> _THE TASK_: Set down exactly the lines in the records below that run from the line with "- PE: transposes" to the line with "4. Who writes", inclusive, and nothing more.

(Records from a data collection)
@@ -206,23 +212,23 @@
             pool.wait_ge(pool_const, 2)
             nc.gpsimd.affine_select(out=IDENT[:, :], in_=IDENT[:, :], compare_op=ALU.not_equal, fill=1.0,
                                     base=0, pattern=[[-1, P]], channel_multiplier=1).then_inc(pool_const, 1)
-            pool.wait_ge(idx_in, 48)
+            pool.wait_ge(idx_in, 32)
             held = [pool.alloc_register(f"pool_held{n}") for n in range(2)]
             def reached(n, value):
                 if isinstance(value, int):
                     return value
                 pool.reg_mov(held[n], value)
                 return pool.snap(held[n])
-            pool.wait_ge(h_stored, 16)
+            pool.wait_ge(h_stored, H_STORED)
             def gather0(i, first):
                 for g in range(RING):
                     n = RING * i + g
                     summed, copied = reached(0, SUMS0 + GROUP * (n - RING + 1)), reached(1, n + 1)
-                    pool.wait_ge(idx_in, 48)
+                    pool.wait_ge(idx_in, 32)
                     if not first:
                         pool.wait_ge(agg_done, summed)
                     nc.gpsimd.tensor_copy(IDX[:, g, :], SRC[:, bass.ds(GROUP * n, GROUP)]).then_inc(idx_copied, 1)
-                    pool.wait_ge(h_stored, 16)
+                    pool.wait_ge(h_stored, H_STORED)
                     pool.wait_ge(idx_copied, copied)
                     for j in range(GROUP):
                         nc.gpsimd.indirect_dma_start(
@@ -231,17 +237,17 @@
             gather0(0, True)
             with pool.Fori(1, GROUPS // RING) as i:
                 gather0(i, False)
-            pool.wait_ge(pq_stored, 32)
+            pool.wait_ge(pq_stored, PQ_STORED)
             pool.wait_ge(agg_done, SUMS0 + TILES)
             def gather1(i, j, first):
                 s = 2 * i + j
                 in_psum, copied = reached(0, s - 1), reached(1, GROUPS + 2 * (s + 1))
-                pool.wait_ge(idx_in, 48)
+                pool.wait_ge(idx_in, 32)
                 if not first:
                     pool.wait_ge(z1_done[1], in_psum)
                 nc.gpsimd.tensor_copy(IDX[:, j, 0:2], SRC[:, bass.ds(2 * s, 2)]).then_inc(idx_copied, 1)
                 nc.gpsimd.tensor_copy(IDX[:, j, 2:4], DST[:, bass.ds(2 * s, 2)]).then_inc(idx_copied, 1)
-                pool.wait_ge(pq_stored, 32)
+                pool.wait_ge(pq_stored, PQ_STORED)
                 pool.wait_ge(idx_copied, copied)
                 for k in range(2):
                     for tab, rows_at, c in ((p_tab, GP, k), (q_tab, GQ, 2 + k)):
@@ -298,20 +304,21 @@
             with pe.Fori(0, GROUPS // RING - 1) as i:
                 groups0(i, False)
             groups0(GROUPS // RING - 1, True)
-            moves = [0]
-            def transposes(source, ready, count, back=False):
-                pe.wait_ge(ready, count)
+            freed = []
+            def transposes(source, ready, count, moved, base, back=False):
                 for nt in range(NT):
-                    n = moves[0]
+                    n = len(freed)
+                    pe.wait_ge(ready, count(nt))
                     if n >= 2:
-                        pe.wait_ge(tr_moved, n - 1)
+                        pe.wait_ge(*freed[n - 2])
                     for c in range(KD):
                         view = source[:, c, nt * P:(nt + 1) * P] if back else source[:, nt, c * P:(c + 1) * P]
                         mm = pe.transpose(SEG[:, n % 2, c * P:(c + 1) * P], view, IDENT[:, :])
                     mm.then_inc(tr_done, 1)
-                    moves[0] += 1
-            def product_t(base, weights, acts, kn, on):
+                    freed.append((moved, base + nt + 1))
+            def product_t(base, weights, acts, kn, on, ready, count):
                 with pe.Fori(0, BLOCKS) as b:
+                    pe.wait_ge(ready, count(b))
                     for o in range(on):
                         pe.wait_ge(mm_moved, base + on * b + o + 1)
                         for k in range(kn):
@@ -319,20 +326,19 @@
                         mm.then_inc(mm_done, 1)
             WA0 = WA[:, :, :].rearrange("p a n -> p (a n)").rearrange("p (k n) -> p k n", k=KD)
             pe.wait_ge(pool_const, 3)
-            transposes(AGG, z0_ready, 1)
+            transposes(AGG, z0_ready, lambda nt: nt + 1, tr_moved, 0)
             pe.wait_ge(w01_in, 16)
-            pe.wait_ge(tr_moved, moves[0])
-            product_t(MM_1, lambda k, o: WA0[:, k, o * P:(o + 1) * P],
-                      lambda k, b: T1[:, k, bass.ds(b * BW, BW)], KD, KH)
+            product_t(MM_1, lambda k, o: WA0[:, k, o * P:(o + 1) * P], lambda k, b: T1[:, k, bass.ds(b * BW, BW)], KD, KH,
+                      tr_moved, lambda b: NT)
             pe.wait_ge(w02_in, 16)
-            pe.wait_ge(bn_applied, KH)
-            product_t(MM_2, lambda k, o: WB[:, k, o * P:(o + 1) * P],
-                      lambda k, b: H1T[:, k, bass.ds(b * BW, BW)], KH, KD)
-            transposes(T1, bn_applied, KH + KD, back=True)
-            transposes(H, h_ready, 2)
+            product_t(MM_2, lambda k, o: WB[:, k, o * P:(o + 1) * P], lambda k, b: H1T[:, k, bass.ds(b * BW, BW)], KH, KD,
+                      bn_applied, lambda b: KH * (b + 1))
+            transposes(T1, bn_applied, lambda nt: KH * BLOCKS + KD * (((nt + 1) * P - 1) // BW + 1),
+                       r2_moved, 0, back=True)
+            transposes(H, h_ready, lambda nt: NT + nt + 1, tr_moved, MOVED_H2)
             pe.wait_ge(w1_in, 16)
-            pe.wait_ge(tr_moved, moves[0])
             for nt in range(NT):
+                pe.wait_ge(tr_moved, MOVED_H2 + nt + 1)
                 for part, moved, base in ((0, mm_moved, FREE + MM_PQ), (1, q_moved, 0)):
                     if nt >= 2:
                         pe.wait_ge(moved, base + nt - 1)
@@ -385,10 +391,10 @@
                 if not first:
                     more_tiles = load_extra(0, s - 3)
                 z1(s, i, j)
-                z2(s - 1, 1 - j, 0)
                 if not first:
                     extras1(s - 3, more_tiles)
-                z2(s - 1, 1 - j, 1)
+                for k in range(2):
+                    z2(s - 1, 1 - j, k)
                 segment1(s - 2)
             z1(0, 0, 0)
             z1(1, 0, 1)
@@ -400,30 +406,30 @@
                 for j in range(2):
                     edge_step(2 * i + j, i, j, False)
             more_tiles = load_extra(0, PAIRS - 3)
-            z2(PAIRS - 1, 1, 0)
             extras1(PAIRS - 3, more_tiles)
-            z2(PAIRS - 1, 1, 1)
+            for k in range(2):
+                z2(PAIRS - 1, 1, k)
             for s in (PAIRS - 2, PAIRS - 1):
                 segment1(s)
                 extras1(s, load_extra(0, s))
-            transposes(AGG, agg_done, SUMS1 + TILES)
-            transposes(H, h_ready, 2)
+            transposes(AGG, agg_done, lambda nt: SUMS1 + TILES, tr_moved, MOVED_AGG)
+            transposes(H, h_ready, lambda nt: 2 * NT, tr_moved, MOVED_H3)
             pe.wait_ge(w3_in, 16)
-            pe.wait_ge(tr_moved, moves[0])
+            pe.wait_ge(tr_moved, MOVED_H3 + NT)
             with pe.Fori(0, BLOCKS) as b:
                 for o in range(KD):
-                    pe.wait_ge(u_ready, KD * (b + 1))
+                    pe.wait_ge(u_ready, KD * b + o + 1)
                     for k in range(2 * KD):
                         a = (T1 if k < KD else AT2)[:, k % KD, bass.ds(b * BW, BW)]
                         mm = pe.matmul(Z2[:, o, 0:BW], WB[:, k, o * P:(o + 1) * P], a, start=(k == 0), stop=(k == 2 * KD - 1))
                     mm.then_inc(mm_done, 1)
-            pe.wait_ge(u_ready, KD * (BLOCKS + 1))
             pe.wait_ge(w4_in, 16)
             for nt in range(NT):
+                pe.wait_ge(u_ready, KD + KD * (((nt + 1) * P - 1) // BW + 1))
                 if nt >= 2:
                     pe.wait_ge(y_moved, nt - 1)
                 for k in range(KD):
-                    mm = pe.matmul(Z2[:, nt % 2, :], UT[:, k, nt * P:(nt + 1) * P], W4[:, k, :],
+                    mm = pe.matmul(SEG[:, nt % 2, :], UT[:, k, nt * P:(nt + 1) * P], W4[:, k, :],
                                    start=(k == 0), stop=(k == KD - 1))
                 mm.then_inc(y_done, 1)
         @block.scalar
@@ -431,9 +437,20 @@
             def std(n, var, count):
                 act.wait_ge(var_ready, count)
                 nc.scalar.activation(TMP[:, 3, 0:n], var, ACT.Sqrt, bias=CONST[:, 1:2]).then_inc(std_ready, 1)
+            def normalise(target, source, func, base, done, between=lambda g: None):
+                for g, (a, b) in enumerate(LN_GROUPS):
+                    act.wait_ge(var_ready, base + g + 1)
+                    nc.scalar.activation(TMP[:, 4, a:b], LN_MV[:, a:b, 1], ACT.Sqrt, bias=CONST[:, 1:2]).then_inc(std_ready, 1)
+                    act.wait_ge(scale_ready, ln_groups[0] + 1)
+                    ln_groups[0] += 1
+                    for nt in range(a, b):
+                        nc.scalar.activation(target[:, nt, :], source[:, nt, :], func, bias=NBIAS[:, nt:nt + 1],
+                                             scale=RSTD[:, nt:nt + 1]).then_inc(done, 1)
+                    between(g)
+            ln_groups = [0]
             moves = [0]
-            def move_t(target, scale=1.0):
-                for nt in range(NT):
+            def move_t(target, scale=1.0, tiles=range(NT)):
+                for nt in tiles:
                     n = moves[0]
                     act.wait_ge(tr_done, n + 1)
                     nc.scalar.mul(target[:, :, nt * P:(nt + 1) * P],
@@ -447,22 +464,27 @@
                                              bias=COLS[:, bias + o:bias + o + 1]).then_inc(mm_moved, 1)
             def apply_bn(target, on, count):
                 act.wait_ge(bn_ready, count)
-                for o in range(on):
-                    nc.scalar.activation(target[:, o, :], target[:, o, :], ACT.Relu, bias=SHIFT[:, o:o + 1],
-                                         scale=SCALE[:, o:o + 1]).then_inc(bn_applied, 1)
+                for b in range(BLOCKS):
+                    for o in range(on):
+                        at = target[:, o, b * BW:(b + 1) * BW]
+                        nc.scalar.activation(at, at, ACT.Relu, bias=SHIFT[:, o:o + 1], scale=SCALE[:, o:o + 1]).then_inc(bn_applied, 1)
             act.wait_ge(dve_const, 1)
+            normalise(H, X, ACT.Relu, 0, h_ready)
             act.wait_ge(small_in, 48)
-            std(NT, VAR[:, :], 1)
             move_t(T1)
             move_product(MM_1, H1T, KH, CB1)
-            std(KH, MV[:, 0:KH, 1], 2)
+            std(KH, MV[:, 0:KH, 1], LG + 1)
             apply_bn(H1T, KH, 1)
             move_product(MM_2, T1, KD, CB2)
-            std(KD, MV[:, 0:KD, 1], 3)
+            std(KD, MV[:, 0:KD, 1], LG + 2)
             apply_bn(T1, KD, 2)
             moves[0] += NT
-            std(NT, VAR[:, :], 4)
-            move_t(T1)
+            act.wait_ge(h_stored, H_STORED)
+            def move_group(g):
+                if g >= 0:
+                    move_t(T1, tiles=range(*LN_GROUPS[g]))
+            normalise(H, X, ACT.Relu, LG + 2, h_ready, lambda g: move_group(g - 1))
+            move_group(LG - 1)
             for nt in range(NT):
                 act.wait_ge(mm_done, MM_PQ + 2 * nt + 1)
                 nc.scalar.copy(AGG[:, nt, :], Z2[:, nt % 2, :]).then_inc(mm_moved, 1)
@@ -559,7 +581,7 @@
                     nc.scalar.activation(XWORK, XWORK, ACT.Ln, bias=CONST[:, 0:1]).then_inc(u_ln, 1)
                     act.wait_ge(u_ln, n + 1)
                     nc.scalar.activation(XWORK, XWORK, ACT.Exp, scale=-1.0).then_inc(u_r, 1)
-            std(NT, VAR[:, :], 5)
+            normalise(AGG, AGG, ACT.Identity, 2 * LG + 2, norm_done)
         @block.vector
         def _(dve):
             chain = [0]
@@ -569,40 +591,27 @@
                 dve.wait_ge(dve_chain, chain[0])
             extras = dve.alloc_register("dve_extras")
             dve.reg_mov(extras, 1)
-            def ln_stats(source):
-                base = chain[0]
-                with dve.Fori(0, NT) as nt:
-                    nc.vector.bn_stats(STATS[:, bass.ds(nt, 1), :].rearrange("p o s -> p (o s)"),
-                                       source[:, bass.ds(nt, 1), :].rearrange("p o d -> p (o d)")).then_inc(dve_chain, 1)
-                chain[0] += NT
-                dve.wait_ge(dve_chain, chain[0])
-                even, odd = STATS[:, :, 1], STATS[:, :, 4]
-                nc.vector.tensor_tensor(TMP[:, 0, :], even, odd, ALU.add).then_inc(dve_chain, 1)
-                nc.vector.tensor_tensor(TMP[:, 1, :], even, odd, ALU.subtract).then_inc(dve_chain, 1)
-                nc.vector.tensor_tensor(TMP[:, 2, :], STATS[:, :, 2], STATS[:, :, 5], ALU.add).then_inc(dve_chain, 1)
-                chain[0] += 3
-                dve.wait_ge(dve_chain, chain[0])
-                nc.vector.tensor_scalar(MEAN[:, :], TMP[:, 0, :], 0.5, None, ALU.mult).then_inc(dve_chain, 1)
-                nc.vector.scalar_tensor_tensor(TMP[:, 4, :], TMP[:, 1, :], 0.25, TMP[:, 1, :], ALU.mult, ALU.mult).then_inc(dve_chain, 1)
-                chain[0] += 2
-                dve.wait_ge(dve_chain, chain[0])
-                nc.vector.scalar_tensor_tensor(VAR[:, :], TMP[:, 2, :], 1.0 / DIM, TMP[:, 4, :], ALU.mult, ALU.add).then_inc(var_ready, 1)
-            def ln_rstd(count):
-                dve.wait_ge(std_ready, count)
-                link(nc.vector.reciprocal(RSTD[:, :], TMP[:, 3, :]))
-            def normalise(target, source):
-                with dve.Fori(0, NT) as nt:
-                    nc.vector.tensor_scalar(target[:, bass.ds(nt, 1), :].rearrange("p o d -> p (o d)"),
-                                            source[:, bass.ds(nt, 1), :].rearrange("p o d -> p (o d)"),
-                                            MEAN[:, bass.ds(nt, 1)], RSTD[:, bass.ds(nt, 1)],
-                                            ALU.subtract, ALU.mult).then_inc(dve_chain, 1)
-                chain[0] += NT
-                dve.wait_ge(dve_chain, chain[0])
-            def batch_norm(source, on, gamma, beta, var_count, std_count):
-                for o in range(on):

---

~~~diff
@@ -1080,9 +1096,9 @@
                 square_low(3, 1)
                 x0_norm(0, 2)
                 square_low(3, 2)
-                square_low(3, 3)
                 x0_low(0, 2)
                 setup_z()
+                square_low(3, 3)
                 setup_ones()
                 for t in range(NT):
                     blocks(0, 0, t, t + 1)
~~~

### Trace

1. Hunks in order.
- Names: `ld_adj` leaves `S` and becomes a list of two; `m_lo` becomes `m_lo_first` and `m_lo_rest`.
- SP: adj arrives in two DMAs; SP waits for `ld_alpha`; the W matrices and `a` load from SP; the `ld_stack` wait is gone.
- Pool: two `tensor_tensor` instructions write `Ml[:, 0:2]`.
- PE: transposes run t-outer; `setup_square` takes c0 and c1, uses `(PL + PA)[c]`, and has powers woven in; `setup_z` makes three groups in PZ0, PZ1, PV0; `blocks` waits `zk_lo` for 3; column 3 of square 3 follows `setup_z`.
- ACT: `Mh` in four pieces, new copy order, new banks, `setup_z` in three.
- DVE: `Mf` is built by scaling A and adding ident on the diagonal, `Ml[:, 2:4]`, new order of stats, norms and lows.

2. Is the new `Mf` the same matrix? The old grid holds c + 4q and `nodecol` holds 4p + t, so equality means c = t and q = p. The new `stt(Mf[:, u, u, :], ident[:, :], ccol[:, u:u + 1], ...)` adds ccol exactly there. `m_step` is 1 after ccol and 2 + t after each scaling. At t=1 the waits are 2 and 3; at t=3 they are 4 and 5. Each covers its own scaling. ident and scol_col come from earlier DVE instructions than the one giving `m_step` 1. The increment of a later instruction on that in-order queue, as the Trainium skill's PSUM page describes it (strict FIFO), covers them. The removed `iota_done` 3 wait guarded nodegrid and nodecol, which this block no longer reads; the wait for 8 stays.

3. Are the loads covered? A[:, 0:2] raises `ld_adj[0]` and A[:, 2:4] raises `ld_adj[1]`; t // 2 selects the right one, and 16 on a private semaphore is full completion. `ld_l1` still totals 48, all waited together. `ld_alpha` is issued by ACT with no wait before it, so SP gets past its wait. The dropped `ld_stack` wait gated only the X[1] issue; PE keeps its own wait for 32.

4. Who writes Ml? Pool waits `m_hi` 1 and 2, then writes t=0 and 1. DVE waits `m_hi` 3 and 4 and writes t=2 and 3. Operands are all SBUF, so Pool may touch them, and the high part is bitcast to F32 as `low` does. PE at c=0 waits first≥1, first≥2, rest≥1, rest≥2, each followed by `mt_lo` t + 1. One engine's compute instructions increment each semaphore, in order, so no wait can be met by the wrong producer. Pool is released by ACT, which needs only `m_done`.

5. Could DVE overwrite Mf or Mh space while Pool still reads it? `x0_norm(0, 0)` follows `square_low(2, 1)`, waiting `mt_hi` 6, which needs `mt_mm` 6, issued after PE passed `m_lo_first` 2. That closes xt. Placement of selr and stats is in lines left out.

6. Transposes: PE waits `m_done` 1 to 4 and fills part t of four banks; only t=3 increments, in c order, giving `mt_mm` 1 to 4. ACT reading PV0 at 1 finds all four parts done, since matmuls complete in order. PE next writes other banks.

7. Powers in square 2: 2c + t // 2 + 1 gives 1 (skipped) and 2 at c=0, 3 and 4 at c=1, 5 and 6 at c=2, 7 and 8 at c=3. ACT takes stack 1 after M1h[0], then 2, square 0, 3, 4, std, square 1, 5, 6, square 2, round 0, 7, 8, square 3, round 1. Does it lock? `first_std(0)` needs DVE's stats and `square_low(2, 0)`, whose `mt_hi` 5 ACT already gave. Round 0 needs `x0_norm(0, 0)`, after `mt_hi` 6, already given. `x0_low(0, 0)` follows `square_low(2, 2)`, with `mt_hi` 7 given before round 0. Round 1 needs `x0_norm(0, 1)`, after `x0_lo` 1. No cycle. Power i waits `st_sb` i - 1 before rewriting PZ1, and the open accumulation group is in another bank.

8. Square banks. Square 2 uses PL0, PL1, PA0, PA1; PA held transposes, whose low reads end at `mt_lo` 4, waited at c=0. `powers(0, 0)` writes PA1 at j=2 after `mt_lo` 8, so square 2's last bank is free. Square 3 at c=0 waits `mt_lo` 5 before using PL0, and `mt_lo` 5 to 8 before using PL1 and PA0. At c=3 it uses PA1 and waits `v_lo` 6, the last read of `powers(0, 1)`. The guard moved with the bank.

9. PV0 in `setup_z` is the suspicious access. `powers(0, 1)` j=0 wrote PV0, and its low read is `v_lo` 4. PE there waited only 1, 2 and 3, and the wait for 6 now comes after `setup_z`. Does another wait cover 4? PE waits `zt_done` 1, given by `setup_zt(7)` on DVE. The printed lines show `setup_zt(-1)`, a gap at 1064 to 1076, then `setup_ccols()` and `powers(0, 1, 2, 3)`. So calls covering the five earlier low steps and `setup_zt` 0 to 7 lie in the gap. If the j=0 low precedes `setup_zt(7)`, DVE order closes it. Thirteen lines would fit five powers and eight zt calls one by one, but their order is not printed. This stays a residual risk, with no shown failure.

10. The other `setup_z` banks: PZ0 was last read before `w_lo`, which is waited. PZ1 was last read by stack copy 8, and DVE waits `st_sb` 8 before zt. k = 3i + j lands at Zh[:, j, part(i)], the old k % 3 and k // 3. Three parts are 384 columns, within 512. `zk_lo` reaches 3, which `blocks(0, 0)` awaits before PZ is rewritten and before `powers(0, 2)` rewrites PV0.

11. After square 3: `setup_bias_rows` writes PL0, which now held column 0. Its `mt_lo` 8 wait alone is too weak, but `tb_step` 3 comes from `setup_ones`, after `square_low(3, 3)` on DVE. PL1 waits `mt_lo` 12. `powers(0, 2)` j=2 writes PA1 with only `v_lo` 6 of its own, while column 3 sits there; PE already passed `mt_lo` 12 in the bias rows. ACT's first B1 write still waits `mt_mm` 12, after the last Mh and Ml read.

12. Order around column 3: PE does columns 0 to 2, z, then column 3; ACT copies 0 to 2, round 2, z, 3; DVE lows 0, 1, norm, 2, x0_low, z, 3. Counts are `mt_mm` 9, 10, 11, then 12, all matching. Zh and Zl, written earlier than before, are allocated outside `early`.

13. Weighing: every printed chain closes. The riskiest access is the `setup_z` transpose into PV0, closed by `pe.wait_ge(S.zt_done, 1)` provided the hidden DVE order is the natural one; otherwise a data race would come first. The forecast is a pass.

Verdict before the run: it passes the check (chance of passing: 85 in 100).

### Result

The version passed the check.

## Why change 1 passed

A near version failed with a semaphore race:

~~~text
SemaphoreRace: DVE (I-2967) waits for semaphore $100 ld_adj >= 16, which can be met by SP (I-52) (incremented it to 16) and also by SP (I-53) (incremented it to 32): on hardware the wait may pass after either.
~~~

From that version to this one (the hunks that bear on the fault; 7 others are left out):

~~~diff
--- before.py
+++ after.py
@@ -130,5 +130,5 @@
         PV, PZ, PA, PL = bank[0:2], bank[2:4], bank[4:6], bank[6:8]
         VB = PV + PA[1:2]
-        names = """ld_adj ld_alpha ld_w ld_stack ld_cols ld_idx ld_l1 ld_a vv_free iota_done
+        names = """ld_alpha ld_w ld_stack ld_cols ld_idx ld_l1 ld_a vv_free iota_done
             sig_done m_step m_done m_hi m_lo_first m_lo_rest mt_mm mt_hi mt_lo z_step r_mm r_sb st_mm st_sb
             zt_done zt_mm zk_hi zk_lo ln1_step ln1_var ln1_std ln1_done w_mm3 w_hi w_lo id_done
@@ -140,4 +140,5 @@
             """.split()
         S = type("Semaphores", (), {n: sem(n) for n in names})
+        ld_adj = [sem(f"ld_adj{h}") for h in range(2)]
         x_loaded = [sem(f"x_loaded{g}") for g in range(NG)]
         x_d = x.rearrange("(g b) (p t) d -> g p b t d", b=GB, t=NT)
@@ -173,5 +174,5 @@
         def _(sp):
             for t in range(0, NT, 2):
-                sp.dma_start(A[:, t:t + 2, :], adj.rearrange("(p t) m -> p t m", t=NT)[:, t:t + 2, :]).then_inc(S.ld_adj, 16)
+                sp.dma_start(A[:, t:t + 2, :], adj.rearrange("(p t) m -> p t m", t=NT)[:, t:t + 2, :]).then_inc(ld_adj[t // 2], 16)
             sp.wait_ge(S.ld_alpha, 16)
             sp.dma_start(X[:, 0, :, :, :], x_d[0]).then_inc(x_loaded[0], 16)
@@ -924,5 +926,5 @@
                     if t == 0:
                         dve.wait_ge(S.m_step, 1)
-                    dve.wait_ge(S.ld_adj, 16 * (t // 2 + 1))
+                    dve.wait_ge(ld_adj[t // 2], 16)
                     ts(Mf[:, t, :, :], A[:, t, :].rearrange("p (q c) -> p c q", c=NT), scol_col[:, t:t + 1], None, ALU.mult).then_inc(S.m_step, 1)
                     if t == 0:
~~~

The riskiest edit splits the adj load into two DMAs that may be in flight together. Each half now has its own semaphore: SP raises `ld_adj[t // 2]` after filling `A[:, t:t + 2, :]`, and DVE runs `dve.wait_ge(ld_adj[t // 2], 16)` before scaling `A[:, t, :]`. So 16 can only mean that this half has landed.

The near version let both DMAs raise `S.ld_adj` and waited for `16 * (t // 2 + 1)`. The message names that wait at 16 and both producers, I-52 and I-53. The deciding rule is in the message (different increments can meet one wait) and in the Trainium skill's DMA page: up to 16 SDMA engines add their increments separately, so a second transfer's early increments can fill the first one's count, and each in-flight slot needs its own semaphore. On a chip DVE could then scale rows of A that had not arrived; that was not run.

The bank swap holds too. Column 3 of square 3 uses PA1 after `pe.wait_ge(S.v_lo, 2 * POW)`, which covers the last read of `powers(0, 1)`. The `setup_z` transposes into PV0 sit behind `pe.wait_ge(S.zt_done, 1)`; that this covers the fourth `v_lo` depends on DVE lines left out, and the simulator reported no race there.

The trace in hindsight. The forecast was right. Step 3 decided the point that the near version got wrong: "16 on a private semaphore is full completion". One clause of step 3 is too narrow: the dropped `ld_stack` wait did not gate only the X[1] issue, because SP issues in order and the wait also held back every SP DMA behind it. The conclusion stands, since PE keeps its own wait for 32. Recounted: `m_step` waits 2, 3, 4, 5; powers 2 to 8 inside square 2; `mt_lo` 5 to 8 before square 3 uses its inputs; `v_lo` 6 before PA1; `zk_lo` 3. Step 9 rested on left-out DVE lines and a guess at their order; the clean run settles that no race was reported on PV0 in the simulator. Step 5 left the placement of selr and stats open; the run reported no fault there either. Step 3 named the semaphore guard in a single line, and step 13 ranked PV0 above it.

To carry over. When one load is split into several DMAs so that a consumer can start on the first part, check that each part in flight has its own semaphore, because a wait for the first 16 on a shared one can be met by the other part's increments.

...

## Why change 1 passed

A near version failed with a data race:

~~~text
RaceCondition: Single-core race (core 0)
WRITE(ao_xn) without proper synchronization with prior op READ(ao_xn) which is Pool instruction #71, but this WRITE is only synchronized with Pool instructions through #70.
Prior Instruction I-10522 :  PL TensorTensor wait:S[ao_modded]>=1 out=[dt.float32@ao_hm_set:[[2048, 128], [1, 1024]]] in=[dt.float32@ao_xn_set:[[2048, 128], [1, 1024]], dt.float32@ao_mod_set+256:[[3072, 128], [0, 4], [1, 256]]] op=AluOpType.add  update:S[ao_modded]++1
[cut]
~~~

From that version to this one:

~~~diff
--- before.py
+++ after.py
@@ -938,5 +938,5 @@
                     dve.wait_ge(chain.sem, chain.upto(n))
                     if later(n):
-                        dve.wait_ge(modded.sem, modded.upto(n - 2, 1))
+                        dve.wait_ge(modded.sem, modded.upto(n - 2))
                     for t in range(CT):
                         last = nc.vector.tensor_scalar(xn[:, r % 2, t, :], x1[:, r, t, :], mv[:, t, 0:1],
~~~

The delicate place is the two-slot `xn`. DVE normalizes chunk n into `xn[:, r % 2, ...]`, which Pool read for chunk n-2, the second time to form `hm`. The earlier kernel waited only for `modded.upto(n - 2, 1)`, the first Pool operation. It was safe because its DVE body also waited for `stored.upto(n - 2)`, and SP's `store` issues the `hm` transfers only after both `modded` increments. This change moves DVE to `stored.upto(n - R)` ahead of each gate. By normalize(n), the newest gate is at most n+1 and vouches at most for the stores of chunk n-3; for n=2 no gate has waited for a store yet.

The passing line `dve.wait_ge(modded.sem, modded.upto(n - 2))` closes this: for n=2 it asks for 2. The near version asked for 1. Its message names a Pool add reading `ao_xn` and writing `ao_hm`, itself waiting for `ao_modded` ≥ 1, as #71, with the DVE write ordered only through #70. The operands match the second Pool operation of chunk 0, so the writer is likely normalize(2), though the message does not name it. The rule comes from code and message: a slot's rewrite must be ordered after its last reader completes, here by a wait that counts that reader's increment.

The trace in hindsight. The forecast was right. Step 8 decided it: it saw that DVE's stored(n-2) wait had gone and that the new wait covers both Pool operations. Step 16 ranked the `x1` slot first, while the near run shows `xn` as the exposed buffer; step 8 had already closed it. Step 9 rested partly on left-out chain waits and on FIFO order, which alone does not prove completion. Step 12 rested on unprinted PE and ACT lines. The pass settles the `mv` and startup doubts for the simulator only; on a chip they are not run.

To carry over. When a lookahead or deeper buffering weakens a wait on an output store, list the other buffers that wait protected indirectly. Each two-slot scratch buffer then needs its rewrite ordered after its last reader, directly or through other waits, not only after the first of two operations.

> _SOLUTION FOR THIS TASK_:
- PE: transposes run t-outer; `setup_square` takes c0 and c1, uses `(PL + PA)[c]`, and has powers woven in; `setup_z` makes three groups in PZ0, PZ1, PV0; `blocks` waits `zk_lo` for 3; column 3 of square 3 follows `setup_z`.
- ACT: `Mh` in four pieces, new copy order, new banks, `setup_z` in three.
- DVE: `Mf` is built by scaling A and adding ident on the diagonal, `Ml[:, 2:4]`, new order of stats, norms and lows.

2. Is the new `Mf` the same matrix? The old grid holds c + 4q and `nodecol` holds 4p + t, so equality means c = t and q = p. The new `stt(Mf[:, u, u, :], ident[:, :], ccol[:, u:u + 1], ...)` adds ccol exactly there. `m_step` is 1 after ccol and 2 + t after each scaling. At t=1 the waits are 2 and 3; at t=3 they are 4 and 5. Each covers its own scaling. ident and scol_col come from earlier DVE instructions than the one giving `m_step` 1. The increment of a later instruction on that in-order queue, as the Trainium skill's PSUM page describes it (strict FIFO), covers them. The removed `iota_done` 3 wait guarded nodegrid and nodecol, which this block no longer reads; the wait for 8 stays.

3. Are the loads covered? A[:, 0:2] raises `ld_adj[0]` and A[:, 2:4] raises `ld_adj[1]`; t // 2 selects the right one, and 16 on a private semaphore is full completion. `ld_l1` still totals 48, all waited together. `ld_alpha` is issued by ACT with no wait before it, so SP gets past its wait. The dropped `ld_stack` wait gated only the X[1] issue; PE keeps its own wait for 32.

4. Who writes Ml? Pool waits `m_hi` 1 and 2, then writes t=0 and 1. DVE waits `m_hi` 3 and 4 and writes t=2 and 3. Operands are all SBUF, so Pool may touch them, and the high part is bitcast to F32 as `low` does. PE at c=0 waits first≥1, first≥2, rest≥1, rest≥2, each followed by `mt_lo` t + 1. One engine's compute instructions increment each semaphore, in order, so no wait can be met by the wrong producer. Pool is released by ACT, which needs only `m_done`.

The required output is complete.